[Start of Attachment]
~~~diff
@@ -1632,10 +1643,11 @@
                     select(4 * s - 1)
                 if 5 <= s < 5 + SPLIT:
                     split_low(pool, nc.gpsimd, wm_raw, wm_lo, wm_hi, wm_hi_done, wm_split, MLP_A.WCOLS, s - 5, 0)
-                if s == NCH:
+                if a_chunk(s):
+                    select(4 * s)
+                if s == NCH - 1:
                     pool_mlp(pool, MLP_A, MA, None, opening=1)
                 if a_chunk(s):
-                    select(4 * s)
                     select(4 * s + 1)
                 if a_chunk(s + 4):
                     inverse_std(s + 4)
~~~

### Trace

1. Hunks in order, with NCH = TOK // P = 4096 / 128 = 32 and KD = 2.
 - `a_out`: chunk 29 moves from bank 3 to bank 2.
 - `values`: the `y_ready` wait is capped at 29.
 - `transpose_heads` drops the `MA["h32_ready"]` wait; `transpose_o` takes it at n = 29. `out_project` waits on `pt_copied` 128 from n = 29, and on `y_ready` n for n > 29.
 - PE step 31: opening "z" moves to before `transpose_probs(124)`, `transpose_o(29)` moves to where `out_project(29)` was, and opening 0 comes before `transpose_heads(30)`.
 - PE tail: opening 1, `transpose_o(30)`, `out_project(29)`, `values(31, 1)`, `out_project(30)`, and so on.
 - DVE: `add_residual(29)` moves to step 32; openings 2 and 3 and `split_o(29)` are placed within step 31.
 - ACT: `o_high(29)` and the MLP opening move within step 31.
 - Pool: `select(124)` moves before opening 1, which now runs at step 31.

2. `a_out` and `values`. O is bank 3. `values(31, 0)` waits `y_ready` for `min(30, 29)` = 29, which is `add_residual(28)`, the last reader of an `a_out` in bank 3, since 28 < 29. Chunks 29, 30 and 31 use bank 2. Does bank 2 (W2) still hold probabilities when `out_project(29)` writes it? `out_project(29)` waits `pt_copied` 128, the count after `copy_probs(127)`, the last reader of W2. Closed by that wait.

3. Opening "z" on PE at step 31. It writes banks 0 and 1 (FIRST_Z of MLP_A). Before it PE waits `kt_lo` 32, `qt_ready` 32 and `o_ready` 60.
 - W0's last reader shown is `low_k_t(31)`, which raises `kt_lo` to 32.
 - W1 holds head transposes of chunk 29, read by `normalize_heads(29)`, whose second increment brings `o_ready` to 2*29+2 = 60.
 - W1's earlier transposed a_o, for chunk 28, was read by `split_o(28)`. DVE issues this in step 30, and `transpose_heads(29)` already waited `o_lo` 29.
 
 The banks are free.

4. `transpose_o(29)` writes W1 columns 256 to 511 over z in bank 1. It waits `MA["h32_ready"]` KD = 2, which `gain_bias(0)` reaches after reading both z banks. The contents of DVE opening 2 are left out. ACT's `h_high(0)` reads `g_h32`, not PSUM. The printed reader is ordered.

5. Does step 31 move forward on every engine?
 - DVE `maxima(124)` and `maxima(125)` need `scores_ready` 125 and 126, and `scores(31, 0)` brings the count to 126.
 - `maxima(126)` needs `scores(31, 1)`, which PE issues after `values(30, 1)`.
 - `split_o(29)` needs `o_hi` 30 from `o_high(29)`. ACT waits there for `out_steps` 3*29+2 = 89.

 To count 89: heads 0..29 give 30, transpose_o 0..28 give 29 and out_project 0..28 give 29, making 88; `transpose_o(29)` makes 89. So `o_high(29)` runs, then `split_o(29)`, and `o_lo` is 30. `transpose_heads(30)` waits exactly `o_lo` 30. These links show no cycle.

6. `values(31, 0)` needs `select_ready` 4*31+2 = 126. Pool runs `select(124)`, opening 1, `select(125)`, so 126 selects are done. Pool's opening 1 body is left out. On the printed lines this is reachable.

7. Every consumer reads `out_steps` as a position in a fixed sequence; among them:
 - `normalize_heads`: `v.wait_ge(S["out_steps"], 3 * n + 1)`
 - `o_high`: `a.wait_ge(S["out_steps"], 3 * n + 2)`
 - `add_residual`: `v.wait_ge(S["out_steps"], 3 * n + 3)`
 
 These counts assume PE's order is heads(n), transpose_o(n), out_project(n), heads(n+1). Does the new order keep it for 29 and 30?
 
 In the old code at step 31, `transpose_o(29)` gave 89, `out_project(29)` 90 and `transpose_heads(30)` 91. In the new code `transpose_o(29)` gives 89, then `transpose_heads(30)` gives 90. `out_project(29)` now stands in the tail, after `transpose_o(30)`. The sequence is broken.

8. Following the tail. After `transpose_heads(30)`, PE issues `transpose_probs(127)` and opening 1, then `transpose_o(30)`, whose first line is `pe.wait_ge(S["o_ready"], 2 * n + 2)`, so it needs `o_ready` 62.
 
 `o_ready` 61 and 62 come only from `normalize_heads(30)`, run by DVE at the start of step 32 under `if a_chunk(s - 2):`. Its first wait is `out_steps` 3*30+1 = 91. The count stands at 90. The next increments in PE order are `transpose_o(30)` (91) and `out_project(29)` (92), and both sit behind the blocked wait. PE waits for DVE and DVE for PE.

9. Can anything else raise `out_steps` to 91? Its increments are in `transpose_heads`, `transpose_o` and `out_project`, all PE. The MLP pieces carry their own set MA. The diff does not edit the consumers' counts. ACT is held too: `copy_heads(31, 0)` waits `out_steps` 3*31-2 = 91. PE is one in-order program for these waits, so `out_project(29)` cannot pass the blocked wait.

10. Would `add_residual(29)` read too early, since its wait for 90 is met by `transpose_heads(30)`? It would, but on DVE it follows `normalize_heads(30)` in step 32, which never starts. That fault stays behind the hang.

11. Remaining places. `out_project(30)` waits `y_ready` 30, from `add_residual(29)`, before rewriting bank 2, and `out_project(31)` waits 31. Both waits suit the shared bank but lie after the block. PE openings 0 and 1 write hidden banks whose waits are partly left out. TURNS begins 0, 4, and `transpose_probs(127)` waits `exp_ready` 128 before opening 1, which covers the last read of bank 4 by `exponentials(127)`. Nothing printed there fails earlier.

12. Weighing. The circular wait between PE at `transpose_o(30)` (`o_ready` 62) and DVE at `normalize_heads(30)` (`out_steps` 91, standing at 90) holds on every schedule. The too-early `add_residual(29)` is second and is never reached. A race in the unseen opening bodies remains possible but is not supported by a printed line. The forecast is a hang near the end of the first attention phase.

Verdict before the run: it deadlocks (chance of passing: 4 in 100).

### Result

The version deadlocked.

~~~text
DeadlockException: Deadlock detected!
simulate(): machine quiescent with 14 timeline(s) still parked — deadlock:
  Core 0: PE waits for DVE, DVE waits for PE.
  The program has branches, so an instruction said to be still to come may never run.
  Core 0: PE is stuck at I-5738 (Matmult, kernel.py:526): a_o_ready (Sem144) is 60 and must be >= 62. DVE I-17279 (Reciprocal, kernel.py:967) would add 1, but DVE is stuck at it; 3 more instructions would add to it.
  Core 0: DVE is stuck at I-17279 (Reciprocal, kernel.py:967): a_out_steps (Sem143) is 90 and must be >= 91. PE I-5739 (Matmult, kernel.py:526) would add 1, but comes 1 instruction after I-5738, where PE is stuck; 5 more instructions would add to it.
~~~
[End of Attachment]
## WORK ORDER:
Copy out, exactly and alone, the lines of the entries above between the ones holding "- W1 holds head" and "which PE issues", inclusive.

## TASK SOLUTION:
 - W1 holds head transposes of chunk 29, read by `normalize_heads(29)`, whose second increment brings `o_ready` to 2*29+2 = 60.
 - W1's earlier transposed a_o, for chunk 28, was read by `split_o(28)`. DVE issues this in step 30, and `transpose_heads(29)` already waited `o_lo` 29.
 
 The banks are free.

4. `transpose_o(29)` writes W1 columns 256 to 511 over z in bank 1. It waits `MA["h32_ready"]` KD = 2, which `gain_bias(0)` reaches after reading both z banks. The contents of DVE opening 2 are left out. ACT's `h_high(0)` reads `g_h32`, not PSUM. The printed reader is ordered.

5. Does step 31 move forward on every engine?
 - DVE `maxima(124)` and `maxima(125)` need `scores_ready` 125 and 126, and `scores(31, 0)` brings the count to 126.
 - `maxima(126)` needs `scores(31, 1)`, which PE issues after `values(30, 1)`.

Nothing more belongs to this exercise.